The United States Army Corps of Engineers’ Montgomery Locks and Dam is one of the giant honking pieces of infrastructure an inquisitive wanderer might encounter in Pennsylvania’s Beaver County, while scuttling along the Ohio River. This isn’t too far from the currently undefended border of the states of Ohio and Pennsylvania, where the now infamous East Palestine locomotive derailment occurred. Up the Ohio towards Pittsburgh, you’ve got the Shell Cracker Plant mentioned on Monday and just down the river, there’s a nuclear power plant.

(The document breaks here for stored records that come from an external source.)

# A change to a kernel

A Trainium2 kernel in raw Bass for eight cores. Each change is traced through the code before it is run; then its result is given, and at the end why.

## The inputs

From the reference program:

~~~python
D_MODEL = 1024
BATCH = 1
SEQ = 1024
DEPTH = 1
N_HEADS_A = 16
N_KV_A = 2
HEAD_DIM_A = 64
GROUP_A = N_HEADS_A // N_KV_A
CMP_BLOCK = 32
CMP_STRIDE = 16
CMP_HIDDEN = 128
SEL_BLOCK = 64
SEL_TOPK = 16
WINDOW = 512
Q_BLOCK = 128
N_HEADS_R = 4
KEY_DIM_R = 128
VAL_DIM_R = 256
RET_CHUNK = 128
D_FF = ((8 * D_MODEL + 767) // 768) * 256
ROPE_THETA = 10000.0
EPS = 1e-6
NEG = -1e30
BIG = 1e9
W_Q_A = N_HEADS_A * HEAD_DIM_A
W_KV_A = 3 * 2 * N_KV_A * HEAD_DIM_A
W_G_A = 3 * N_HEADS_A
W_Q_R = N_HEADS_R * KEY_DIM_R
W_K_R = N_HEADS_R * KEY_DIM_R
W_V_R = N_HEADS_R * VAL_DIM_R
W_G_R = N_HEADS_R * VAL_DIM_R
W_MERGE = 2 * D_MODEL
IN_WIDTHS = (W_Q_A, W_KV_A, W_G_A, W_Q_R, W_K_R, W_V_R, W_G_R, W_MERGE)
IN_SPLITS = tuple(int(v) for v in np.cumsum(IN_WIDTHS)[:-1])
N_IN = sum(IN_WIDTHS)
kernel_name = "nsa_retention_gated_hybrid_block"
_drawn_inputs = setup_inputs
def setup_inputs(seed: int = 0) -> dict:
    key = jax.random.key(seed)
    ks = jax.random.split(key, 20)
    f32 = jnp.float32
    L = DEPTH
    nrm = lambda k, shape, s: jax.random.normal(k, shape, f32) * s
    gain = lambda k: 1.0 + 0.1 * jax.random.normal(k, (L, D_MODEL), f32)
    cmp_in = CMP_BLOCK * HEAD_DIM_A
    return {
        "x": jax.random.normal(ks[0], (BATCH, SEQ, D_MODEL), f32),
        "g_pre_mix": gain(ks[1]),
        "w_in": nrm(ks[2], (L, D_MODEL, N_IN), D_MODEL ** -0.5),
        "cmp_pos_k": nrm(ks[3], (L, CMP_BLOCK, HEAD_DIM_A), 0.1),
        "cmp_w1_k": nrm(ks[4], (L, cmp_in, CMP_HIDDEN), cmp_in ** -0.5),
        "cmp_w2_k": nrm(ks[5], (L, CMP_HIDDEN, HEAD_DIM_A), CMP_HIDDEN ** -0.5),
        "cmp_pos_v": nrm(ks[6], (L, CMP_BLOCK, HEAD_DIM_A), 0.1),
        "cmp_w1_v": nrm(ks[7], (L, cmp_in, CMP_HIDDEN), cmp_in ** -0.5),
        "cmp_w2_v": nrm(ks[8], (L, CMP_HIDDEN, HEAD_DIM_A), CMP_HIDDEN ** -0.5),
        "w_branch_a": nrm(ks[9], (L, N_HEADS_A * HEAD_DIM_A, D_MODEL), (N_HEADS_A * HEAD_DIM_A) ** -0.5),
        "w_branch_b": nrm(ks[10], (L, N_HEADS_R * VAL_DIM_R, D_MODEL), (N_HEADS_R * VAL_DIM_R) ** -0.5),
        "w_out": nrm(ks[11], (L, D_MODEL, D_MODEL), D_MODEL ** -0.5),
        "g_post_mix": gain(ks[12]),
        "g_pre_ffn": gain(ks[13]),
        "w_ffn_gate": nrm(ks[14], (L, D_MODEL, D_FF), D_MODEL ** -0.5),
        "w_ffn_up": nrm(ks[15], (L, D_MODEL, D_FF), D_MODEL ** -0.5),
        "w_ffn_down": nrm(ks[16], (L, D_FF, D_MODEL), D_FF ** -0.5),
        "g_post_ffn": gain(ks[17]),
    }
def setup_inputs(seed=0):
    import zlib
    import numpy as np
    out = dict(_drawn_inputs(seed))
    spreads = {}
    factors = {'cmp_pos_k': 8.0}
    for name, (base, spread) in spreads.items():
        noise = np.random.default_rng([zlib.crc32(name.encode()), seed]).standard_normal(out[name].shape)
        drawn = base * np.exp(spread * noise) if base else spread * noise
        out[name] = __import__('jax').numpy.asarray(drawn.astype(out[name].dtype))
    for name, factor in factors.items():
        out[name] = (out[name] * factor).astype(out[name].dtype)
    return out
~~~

USACE has a page at their site which describes their operations on the Ohio in this region, which can be accessed here. To summarize – this monster dam and gate system was built between 1932 and 1936, and it replaced three earlier (late 19th century) wooden locks and dams.

– photo by Mitch Waxman

The mechanics of what this facility does involves mechanical lift gates and spillways which regulate the amount of river flowing through them. This outfit works in concert with other lock and dam installations to allow the Corps to maintain the “Pittsburgh Pool” and other navigational areas, but it isn’t intended to control the flooding issues which had previously bedeviled the region. A lot of Federal cash went into not having anything like the disastrous St. Patrick’s Day flood of 1936 happen again, but there’s a completely different set of infrastructure prophylactics in place for that sort of work. This is one of the many things that I’m reading up on at the moment.

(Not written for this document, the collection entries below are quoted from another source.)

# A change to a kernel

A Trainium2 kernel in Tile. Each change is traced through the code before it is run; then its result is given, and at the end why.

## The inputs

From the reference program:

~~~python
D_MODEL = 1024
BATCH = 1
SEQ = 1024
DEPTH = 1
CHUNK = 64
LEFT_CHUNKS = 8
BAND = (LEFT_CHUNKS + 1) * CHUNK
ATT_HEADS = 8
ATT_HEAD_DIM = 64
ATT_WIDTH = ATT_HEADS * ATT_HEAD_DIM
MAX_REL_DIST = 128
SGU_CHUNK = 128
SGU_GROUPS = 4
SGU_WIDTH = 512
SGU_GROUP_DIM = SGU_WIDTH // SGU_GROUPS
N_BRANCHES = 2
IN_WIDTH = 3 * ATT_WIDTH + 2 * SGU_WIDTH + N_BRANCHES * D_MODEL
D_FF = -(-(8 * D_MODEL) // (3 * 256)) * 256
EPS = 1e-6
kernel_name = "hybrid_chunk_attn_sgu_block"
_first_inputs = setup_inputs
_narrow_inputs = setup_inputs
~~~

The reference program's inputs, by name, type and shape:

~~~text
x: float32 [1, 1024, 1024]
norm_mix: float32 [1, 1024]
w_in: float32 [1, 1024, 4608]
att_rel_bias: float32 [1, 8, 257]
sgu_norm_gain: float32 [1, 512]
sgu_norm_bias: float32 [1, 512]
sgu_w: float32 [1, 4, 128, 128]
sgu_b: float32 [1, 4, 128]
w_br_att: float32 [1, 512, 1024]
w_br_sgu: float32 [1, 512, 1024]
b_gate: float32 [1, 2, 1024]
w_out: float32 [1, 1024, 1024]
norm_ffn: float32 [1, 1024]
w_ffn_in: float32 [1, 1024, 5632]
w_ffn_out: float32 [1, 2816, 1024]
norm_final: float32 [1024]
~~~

See? I’ve learned, and am learning, new things since moving here.

– photo by Mitch Waxman

On the opposite shore, USACE has two lock systems, one for large ships and commercial vessels and another for smaller private or pleasure craft ones. The commercial lock is 600 feet long by 110 wide, and the secondary is 360 feet long by 56 feet wide. It’s costs about $6 million a year to keep this machine running, or so I’m informed.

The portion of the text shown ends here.